Check out some blog posts on BenchPress: an introduction and how to make custom task types.

Building BenchPress

First, build the project from the root directory.

mvn clean install

Create a tarball for both controller-svc & worker-svc by descending into the respective directories and running:

mvn package assembly:single -DskipTests

The resulting *-dist.tar.gz files in the respective target directories are all you need to deploy BenchPress nodes.

Runing BenchPress

BenchPress comes in two parts: the controller and one or more workers. The two find each other through a common ZooKeeper instance. For a simple setup where the controller and 1 worker live on the same box, you don't need to do anything since the controller will start up an embedded ZooKeeper server and the worker default settings assume the controller and ZooKeeper are on localhost.

If you wish to use an external ZooKeeper, you must provide the connection information.

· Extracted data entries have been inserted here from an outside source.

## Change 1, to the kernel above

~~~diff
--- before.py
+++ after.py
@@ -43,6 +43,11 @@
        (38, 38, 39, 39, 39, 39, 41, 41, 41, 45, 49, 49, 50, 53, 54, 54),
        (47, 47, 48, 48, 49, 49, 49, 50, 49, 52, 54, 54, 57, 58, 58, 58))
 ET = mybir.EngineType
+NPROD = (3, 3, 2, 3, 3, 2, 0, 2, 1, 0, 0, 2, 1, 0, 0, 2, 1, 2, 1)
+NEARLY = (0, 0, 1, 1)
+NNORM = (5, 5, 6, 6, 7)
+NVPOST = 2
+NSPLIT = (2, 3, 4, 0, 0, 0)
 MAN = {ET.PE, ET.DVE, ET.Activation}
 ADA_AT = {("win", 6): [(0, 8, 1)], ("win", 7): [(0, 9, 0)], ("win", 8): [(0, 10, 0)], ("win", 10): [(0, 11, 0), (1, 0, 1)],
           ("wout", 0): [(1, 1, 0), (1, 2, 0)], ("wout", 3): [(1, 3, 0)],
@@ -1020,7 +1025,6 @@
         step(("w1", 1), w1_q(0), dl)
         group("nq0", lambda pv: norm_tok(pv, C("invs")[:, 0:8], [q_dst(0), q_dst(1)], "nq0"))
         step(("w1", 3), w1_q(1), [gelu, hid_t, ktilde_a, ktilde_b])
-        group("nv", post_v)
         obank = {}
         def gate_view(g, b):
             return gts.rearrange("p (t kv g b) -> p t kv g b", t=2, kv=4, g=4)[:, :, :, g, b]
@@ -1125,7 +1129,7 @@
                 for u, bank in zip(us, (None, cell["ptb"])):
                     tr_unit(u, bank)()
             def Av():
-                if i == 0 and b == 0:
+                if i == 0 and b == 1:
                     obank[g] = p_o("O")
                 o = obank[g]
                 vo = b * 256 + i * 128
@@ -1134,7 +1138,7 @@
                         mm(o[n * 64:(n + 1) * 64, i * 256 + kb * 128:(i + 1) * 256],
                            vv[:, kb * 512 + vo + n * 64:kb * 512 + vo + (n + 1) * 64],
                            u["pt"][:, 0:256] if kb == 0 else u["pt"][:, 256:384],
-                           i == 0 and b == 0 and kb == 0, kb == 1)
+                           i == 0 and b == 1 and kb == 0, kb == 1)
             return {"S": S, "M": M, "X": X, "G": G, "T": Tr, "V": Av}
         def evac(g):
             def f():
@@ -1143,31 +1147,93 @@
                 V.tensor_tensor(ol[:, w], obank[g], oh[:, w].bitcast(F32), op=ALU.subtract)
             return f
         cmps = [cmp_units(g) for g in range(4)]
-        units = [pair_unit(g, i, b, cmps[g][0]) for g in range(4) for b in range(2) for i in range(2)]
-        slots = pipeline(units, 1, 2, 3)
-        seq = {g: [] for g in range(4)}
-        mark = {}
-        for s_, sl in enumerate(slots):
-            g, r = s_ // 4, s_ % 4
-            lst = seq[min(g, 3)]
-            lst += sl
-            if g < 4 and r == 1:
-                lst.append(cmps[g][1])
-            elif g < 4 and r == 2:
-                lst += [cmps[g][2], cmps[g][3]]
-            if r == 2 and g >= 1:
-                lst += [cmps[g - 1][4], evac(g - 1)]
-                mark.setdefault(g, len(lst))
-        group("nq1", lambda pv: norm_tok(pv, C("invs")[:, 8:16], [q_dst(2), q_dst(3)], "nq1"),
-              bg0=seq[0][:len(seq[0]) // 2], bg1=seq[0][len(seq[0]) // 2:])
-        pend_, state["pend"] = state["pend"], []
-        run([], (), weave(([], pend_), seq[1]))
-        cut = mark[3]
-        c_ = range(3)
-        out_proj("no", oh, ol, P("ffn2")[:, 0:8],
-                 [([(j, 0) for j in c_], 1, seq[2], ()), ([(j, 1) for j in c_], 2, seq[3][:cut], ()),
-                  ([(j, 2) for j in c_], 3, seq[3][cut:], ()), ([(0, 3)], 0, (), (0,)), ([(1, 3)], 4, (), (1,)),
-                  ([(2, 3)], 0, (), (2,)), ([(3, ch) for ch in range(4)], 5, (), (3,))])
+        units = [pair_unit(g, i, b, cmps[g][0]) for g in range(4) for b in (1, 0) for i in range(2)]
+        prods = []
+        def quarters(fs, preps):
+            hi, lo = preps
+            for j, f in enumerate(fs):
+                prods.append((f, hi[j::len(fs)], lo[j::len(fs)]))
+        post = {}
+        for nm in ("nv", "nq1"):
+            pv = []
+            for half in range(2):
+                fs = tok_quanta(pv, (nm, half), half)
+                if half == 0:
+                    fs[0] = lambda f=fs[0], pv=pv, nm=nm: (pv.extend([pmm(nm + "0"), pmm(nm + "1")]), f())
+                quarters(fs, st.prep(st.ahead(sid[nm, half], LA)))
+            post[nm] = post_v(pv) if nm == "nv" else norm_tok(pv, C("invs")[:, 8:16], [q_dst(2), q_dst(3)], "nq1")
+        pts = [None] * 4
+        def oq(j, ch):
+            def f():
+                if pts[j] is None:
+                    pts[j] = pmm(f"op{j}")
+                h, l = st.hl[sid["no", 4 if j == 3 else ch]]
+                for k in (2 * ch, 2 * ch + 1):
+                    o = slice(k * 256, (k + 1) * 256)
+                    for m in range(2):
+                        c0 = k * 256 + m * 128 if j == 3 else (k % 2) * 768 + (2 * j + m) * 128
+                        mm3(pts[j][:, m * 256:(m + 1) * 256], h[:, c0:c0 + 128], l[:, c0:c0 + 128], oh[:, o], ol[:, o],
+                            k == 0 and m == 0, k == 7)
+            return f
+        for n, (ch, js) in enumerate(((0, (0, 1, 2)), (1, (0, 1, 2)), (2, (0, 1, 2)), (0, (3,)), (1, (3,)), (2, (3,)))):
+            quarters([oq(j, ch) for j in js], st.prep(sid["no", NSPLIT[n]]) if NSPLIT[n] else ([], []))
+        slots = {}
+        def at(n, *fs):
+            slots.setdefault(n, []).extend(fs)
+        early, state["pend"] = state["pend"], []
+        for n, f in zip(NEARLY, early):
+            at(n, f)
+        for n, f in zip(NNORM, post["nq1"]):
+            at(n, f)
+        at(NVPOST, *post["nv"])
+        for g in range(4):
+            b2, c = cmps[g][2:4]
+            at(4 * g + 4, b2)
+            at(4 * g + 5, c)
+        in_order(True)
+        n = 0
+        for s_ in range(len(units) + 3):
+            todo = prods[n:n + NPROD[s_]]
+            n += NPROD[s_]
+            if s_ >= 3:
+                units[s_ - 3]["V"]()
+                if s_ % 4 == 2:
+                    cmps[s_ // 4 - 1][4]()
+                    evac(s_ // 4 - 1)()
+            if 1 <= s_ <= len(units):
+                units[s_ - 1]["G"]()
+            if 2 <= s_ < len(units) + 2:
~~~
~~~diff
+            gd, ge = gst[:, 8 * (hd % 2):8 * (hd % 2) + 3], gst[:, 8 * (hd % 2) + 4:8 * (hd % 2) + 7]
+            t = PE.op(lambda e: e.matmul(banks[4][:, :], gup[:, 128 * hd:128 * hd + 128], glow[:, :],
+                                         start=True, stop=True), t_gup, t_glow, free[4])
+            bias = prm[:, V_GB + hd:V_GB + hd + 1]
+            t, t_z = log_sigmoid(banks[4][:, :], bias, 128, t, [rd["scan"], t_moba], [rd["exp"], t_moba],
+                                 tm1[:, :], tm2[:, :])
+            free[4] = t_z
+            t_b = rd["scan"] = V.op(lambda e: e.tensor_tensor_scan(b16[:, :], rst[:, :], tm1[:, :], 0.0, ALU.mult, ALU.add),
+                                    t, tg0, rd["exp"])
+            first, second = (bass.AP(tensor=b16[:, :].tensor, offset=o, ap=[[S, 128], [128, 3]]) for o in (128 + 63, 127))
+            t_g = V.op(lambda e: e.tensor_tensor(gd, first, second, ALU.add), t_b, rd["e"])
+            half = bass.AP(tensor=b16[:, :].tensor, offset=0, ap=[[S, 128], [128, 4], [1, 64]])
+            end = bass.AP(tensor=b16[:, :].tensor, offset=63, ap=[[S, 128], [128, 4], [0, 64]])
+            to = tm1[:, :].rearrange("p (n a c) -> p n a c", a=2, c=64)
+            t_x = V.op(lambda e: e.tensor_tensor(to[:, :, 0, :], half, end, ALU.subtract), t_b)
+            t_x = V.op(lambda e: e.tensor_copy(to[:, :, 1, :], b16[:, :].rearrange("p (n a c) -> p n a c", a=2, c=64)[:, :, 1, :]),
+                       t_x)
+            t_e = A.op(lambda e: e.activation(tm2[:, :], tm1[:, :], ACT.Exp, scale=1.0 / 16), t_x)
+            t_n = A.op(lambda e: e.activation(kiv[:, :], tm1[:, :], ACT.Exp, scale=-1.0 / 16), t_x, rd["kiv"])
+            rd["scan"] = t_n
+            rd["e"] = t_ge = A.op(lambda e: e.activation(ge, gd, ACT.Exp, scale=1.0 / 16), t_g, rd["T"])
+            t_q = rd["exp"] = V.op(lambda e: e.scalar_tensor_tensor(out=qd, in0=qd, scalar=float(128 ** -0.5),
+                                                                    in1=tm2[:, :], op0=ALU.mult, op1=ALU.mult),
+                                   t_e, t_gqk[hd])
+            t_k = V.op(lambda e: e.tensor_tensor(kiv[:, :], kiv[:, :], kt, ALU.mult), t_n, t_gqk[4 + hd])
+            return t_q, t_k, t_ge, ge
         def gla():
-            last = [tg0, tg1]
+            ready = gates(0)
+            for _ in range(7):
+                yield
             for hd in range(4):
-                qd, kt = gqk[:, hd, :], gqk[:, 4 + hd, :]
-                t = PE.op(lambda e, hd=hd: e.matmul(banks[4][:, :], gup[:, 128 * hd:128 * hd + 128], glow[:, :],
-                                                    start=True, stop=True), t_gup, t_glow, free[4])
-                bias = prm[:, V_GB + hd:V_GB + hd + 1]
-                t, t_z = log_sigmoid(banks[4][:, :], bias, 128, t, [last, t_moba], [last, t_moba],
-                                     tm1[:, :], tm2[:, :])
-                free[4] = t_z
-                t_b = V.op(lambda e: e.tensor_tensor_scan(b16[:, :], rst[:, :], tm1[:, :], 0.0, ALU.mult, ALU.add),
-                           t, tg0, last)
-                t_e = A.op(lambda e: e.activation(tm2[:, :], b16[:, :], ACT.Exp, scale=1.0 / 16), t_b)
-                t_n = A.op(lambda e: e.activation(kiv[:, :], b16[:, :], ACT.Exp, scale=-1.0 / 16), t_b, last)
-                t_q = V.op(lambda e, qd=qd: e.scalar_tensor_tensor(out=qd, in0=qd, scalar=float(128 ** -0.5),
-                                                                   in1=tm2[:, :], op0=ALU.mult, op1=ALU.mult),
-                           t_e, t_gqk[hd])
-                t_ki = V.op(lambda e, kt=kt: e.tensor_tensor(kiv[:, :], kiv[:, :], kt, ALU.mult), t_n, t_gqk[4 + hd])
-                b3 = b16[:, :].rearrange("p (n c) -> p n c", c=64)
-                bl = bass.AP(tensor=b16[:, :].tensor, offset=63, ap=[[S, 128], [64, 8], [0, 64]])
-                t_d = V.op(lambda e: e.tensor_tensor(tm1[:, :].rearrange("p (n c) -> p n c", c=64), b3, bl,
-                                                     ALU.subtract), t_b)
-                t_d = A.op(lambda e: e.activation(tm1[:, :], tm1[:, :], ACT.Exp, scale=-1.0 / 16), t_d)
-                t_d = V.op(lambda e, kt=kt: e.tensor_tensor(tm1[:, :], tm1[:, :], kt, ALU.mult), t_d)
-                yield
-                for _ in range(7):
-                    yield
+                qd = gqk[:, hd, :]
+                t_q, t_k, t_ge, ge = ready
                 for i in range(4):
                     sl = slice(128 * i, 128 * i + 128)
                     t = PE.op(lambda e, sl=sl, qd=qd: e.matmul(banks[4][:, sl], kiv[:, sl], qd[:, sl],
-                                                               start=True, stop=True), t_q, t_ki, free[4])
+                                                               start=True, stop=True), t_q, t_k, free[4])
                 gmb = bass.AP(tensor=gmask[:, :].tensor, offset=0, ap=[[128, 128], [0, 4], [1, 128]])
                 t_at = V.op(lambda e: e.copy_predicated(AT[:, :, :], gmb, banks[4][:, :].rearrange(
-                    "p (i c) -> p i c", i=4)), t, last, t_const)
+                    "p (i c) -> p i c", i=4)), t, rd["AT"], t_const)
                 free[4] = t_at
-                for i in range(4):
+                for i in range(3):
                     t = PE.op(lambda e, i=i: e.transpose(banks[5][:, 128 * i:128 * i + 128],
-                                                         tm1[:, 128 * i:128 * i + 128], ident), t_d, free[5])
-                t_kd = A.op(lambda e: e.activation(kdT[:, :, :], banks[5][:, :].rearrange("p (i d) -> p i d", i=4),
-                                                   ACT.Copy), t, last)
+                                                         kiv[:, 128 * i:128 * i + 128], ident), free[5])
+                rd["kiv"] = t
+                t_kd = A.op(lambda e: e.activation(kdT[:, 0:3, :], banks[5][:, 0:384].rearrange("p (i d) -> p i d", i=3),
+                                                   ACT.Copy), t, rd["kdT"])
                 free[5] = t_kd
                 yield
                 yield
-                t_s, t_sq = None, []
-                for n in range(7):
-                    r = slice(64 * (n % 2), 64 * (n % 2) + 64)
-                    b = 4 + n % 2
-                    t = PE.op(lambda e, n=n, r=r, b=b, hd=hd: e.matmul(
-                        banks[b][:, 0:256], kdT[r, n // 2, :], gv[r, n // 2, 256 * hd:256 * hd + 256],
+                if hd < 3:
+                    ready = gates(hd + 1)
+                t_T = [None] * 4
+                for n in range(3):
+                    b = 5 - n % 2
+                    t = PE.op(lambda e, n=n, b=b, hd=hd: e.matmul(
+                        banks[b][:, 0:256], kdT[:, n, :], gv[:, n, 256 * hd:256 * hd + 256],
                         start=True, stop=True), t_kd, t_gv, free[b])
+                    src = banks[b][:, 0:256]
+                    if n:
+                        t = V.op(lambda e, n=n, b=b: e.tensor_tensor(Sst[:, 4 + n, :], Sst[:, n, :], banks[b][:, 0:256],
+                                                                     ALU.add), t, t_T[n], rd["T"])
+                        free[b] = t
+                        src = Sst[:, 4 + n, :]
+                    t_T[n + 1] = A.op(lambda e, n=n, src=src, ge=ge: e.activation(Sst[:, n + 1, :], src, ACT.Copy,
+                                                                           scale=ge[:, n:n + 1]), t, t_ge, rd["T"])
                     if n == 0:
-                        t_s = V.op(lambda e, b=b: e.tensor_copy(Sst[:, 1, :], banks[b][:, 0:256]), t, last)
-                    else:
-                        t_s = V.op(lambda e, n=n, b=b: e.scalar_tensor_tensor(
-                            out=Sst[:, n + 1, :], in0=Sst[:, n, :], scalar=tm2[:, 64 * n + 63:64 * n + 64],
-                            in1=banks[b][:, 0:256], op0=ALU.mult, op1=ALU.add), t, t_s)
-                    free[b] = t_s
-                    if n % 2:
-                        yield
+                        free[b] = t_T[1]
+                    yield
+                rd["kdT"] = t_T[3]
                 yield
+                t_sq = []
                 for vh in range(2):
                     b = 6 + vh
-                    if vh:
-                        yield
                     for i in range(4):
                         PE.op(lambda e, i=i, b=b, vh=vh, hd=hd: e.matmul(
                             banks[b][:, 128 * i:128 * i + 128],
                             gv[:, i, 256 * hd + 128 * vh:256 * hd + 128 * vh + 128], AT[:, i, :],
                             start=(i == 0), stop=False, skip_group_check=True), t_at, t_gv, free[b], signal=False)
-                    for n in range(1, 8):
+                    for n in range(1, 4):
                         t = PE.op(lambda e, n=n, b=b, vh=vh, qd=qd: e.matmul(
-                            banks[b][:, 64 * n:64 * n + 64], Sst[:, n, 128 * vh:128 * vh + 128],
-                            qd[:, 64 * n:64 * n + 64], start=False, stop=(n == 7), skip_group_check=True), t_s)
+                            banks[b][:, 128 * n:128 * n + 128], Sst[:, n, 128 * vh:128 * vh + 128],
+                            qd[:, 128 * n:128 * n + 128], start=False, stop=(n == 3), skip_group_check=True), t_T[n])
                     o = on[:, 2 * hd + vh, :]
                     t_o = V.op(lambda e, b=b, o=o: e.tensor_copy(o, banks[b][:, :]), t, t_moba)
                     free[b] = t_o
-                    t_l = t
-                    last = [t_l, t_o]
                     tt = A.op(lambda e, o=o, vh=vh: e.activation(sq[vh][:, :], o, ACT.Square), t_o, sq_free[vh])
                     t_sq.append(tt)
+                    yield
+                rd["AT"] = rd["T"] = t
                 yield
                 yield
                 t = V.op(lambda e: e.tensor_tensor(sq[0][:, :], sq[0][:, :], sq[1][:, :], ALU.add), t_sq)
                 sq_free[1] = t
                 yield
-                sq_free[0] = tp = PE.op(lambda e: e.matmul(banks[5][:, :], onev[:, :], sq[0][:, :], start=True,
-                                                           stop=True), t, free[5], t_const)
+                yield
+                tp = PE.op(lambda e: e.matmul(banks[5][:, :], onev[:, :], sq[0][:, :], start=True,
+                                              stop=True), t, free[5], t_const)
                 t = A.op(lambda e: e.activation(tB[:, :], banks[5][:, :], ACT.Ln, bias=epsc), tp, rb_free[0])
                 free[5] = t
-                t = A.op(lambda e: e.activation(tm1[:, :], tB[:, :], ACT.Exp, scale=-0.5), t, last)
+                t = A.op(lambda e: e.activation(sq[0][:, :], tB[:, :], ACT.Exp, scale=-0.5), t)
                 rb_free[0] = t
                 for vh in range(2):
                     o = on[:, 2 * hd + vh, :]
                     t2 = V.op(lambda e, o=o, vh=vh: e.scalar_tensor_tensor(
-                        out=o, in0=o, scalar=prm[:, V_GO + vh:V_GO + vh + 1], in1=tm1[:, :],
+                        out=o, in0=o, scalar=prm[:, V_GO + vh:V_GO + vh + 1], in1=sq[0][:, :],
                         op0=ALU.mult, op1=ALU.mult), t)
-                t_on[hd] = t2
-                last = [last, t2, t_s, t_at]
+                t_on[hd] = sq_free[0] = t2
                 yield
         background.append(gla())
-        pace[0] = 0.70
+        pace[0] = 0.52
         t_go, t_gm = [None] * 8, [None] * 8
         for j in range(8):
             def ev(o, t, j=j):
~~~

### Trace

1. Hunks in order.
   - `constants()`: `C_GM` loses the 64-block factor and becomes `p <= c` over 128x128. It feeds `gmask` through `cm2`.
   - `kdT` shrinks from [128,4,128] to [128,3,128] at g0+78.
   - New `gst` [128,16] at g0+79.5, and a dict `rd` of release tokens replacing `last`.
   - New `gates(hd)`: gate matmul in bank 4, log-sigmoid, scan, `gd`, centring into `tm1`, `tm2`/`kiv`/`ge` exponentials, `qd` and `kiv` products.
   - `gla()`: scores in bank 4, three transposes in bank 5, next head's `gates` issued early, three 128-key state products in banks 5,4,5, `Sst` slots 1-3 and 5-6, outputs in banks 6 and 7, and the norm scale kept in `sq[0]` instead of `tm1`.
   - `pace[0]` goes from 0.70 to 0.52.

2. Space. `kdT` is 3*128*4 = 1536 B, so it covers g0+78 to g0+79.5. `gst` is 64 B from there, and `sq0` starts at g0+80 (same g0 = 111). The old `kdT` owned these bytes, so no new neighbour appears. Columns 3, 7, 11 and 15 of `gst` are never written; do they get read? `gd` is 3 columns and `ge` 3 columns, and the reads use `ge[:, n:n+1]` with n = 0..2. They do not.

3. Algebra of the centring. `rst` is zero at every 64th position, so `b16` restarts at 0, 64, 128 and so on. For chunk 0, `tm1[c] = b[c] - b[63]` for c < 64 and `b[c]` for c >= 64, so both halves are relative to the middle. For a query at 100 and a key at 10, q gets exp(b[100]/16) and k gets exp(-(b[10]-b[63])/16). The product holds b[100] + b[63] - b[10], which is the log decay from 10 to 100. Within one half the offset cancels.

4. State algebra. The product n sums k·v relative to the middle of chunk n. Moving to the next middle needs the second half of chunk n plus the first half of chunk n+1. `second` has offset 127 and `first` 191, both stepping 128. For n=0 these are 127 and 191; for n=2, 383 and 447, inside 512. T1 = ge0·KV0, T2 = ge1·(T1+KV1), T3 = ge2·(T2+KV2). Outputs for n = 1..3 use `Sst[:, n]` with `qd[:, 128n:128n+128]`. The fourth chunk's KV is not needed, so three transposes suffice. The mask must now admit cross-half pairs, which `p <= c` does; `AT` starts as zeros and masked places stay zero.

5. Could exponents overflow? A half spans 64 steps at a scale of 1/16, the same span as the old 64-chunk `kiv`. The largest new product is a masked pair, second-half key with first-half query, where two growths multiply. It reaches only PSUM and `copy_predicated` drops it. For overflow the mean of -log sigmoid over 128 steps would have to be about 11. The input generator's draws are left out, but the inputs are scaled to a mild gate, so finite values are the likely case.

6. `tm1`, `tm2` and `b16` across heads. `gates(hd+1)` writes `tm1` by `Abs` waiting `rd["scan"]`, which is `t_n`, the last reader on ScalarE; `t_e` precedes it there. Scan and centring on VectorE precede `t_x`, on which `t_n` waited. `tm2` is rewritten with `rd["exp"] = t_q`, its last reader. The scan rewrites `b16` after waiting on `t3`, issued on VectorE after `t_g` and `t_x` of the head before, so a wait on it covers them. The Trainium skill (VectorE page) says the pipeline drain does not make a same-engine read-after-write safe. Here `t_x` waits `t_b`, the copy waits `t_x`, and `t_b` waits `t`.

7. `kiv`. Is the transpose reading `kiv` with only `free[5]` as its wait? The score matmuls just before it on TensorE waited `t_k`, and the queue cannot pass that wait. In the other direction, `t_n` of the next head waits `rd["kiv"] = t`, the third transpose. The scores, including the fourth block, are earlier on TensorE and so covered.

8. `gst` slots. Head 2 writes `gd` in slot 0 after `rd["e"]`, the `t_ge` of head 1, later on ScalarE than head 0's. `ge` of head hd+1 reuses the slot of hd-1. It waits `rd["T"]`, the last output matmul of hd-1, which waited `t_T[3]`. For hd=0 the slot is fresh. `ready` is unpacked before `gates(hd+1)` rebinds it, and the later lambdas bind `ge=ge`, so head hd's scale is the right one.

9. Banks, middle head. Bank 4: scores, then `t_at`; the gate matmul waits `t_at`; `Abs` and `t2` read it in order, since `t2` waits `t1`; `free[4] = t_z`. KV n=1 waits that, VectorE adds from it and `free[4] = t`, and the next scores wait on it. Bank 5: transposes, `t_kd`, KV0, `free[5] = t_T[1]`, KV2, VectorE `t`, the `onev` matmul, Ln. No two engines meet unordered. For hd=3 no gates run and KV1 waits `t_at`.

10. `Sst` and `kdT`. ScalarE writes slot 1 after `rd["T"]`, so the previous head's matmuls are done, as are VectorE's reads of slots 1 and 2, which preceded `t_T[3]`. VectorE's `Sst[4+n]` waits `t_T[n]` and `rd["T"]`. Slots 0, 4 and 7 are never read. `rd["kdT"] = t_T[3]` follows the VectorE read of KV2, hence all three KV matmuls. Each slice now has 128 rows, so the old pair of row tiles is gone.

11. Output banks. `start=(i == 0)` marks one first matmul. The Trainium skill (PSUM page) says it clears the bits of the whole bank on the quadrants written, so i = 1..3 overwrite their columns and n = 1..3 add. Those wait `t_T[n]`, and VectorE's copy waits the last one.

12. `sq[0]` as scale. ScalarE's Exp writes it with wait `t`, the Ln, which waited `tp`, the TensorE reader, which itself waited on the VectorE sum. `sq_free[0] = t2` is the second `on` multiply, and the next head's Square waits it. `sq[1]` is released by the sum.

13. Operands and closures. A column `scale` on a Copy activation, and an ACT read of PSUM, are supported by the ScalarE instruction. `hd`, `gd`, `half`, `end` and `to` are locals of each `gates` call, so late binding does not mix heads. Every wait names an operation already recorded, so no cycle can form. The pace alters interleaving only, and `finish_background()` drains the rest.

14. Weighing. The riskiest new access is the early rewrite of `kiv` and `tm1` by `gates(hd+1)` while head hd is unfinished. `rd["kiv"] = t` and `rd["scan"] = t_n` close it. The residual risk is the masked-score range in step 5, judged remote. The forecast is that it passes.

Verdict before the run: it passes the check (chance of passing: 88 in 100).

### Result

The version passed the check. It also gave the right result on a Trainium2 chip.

sh run.sh -Dbenchpress.zookeeper.client.connection-string=zkhost:zkport

In that case, you should inform the controller to not start up an embedded ZooKeeper:

-Dbenchpress.controller.zookeeper.embedded-server.enable=false

Setting system properties like those is also how you can set any of the other configurable system-level parameters in BenchPress. If you wanted to change the controller's HTTP server IP away from the default 127.0.0.1, you could use

-Dbenchpress.controller.http-server.ip=1.2.3.4

when starting the controller. Similarly, you can change the worker's http server ip with

-Dbenchpress.worker.http-server.ip=1.2.3.4

Look in ControllerConfig and WorkerConfig to see more. (Anything with methods annotated with @Config is settable via system properties.)

Submitting a job

Jobs are submitted to the controller by PUTing to /job:

curl -X PUT -H "Content-Type: application/json" -d @test-jobs/hbase.json http://controller:7000/job

The controller will return a simple HTML page listing the active jobs if you GET /job. You'll need to be running the appropriate server (HBase, in this case) and set up the table and column family.

Flow of Execution

Controller

The controller starts in com.palominolabs.benchpress.controller.ControllerMain which is in the controller-svc module. It starts up an HTTP server, which is what a user interacts with, and a JobFarmer, which is responsible for starting and managing jobs. When you submit a job to the controller, the JobFarmer uses the Netflix Curator Service Discovery implementation to find available workers in ZooKeeper (see JobFarmer.submitJob()), partitions the job, and distributes it to the workers. The JobFarmer handles status updates from the workers (handleProgressReport() and handlePartitionFinishedReport() in JobFarmer) and will provide those reports via getJob().

Worker

The worker starts in com.palominolabs.benchpress.worker.WorkerMain which is in the worker-svc module. It starts up an HTTP server for communicating with the controller and a WorkerAdvertiser to register itself as available in ZooKeeper. A controller wishing to utilize the worker first hits the /acquireLock/{controllerId} endpoint (see ControlResource) to lock the worker for its job. Thereafter, the worker is provided with a Partition for the job on the /job/{jobId}/partition endpoint. The worker passes the Partition to its PartitionRunner, which runs the job, reporting back to the controller as specified in the job config.

Futher notes

Custom job types

If you want to use a storage system that's not supported out of the box, or you want more flexibility than the current simple JSON structure allows, you can register your own job types. More documentation is coming soon (pending the completion of an in-progress refactoring of job handling), but if you're impatient you can use HbaseModule as a starting point. After setting up a binding to the appropriate Guice multibinding and using the @Id annotation appropriately, you can then add your custom module name(s) in a comma-separated list as the value of the benchpress.plugin.module-names system property. Stay tuned!

Whirr

Some spartan notes on getting started with Whirr.

export AWS_ACCOUNT_ID=
export AWS_ACCESS_KEY_ID=
export AWS_SECRET_ACCESS_KEY=
export EC2_PRIVATE_KEY=
export EC2_CERT=

benchpress $ ssh-keygen -t rsa -P '' -f whirr-benchpress-rsa-key
benchpress $ whirr launch-cluster --config whirr-benchpress-hbase-0.90.properties
benchpress $ grep -m1 -A1 "hbase\.zookeeper\.quorum" whirr.log|grep value|sed -e 's#.*<value>\(.*\)</value>#\1#'

Administrivia

BenchPress is a project of Palomino Labs. Find the repository on GitHub (https://github.com/palominolabs/benchpress) and see the Palomino Labs blog (http://blog.palominolabs.com) for articles about its development.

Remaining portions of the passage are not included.